Exercise description: Only an exact copy of the records, from the line with "11. Semaphores: each" through the last line, is wanted.

Supplied records:
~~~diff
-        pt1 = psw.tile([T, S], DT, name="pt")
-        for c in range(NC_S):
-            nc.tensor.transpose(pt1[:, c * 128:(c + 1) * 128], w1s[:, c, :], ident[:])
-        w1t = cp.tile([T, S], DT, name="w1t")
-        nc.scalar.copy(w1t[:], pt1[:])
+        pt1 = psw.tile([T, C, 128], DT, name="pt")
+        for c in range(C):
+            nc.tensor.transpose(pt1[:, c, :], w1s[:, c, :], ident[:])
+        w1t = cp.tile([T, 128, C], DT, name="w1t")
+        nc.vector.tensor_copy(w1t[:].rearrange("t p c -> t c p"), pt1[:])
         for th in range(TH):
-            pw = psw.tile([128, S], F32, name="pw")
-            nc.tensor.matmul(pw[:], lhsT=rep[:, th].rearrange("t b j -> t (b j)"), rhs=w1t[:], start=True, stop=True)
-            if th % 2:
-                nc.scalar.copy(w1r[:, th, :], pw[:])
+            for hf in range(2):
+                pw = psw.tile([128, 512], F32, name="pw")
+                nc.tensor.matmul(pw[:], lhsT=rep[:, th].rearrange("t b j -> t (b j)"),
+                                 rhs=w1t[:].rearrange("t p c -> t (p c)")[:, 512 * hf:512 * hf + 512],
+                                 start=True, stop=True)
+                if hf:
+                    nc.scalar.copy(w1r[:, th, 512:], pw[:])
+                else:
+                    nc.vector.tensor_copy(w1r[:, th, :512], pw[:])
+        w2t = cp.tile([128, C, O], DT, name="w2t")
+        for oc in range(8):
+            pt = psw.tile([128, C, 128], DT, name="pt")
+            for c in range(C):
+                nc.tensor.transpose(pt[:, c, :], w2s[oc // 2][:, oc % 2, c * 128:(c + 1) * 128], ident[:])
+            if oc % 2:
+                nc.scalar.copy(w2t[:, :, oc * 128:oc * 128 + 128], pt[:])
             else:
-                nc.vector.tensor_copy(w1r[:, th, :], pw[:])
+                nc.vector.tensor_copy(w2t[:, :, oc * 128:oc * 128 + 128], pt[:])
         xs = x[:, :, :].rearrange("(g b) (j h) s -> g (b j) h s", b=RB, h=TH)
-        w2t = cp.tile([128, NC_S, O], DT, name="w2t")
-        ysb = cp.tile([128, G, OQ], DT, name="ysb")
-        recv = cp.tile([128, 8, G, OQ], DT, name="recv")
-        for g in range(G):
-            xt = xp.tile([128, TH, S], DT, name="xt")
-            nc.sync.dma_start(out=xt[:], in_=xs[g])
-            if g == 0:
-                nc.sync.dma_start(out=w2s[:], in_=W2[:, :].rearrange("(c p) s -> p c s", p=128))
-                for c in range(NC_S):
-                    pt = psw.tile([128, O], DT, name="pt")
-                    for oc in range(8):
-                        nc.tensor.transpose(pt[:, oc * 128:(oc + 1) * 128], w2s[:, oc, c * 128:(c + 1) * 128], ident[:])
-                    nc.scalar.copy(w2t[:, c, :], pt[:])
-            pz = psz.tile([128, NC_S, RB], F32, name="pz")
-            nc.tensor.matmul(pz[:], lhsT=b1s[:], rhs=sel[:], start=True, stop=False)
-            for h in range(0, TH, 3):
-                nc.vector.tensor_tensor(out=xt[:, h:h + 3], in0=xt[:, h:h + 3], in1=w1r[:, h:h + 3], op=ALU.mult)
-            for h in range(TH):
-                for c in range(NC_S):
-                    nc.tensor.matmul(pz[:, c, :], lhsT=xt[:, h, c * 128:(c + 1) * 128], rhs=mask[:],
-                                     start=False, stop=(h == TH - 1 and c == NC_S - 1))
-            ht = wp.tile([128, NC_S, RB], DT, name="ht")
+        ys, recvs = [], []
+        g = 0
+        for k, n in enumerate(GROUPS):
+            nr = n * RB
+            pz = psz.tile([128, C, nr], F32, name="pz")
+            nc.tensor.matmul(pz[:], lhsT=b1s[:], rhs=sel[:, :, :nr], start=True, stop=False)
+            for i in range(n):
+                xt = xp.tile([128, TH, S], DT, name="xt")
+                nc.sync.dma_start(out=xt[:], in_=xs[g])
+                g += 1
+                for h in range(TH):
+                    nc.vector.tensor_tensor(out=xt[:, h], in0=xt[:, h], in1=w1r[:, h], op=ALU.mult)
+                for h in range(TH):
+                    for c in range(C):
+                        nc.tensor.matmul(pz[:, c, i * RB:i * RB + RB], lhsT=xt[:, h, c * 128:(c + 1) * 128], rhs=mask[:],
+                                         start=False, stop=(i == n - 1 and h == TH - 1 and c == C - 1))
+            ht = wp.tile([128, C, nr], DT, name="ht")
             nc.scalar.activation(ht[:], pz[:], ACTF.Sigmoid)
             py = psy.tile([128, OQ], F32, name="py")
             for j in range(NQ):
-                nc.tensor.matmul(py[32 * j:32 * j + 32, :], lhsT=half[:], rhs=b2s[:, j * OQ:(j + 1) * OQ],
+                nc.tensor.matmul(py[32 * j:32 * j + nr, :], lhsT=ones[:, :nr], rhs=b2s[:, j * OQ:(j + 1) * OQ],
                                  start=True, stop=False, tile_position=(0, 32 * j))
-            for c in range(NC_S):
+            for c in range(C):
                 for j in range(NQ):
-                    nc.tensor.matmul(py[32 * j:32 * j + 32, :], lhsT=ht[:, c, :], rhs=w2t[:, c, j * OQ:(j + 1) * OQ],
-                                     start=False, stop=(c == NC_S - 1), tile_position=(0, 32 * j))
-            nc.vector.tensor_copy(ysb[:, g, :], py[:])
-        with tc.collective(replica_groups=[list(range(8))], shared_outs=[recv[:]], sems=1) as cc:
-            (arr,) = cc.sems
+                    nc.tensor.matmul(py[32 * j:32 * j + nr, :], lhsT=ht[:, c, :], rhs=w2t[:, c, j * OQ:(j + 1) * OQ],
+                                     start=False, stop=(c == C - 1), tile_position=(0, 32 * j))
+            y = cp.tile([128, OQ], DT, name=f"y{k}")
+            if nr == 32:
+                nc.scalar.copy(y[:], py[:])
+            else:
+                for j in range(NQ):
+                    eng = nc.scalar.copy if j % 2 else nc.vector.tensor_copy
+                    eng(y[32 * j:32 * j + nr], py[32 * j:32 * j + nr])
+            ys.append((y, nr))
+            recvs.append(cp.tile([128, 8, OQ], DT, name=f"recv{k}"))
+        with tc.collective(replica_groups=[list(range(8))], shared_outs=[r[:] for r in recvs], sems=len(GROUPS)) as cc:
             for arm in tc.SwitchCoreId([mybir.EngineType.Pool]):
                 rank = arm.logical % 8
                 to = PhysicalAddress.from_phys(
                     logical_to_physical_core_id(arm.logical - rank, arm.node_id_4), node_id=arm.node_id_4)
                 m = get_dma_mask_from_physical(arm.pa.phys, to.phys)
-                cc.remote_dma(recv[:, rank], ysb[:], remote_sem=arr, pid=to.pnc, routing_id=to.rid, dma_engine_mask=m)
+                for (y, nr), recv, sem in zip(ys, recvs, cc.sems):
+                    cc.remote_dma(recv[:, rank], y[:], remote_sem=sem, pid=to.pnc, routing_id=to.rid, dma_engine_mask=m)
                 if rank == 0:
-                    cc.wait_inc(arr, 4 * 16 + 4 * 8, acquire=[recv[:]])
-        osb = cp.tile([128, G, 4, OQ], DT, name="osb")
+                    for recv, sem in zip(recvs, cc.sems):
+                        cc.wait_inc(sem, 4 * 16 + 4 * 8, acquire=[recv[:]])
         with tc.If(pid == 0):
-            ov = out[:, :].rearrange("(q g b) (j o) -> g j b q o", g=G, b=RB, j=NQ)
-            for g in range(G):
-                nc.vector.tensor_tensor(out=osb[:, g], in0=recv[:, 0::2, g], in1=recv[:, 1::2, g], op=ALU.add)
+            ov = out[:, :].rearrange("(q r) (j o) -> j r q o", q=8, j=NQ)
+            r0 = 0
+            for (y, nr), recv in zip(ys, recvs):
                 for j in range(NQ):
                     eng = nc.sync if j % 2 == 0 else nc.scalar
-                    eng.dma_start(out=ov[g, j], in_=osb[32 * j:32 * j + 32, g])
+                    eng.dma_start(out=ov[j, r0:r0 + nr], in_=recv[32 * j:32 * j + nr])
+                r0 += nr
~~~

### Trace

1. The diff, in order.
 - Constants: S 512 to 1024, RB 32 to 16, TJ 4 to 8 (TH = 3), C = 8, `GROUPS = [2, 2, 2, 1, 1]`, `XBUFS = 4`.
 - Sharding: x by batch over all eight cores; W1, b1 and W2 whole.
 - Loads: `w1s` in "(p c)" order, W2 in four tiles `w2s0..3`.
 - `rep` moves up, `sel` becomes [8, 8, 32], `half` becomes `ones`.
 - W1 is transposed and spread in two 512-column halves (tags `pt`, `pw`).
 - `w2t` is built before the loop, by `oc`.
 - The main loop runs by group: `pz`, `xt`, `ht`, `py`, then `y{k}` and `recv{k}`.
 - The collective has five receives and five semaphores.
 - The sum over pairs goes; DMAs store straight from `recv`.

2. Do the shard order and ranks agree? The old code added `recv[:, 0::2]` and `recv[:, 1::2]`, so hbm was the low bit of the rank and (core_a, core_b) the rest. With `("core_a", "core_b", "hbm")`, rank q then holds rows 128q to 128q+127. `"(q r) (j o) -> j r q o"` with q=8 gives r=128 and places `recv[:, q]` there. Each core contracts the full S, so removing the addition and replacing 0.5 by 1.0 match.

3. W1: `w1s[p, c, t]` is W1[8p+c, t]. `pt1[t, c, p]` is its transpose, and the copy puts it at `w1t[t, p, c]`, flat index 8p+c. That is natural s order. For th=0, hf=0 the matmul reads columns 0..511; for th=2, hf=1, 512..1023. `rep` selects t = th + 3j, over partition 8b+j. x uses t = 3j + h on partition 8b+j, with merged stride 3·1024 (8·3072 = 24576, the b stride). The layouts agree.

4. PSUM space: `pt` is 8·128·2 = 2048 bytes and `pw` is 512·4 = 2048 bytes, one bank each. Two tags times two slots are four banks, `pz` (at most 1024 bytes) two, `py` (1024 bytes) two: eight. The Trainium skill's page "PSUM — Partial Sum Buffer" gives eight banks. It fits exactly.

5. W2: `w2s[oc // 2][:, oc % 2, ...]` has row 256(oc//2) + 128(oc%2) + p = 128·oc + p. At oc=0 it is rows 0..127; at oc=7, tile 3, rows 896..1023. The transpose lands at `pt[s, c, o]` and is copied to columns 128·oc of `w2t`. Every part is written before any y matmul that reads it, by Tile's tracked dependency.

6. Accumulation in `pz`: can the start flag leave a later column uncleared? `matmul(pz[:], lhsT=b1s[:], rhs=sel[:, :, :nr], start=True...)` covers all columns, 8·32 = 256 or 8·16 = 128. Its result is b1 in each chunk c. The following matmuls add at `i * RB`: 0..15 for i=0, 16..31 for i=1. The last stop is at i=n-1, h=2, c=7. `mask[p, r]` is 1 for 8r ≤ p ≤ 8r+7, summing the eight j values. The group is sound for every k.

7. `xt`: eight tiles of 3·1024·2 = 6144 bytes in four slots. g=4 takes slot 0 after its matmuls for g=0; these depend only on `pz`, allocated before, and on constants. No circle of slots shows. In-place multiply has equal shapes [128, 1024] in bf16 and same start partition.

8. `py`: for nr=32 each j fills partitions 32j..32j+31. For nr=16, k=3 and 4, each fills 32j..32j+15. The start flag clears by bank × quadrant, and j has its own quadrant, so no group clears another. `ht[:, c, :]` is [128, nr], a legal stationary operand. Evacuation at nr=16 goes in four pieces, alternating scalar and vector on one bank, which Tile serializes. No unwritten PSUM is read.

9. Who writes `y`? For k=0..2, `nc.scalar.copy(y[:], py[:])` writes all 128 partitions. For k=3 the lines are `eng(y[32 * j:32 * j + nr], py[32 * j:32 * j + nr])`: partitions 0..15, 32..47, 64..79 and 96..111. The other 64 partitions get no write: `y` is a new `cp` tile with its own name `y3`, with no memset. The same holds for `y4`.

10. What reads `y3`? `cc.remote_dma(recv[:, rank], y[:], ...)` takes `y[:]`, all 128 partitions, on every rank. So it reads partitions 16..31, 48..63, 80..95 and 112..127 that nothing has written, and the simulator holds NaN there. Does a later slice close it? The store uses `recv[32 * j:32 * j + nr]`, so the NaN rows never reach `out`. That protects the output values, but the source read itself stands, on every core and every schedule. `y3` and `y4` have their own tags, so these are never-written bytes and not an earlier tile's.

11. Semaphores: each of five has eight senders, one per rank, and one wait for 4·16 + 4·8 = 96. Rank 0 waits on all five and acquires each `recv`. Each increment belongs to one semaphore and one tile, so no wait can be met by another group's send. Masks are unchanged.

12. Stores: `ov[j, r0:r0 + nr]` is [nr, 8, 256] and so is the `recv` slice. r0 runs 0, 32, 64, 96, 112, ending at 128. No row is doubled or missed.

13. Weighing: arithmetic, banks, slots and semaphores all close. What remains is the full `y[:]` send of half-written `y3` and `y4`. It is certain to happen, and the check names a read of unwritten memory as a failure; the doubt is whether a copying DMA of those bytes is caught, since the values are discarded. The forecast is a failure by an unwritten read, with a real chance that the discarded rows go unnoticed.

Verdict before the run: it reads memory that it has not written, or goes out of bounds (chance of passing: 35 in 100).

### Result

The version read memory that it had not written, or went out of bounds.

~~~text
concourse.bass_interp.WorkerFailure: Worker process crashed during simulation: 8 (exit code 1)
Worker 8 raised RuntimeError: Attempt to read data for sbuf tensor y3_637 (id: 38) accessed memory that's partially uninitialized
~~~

Solution for this task:
11. Semaphores: each of five has eight senders, one per rank, and one wait for 4·16 + 4·8 = 96. Rank 0 waits on all five and acquires each `recv`. Each increment belongs to one semaphore and one tile, so no wait can be met by another group's send. Masks are unchanged.

12. Stores: `ov[j, r0:r0 + nr]` is [nr, 8, 256] and so is the `recv` slice. r0 runs 0, 32, 64, 96, 112, ending at 128. No row is doubled or missed.

13. Weighing: arithmetic, banks, slots and semaphores all close. What remains is the full `y[:]` send of half-written `y3` and `y4`. It is certain to happen, and the check names a read of unwritten memory as a failure; the doubt is whether a copying DMA of those bytes is caught, since the values are discarded. The forecast is a failure by an unwritten read, with a real chance that the discarded rows go unnoticed.

Verdict before the run: it reads memory that it has not written, or goes out of bounds (chance of passing: 35 in 100).

### Result

The version read memory that it had not written, or went out of bounds.

~~~text
concourse.bass_interp.WorkerFailure: Worker process crashed during simulation: 8 (exit code 1)
Worker 8 raised RuntimeError: Attempt to read data for sbuf tensor y3_637 (id: 38) accessed memory that's partially uninitialized
~~~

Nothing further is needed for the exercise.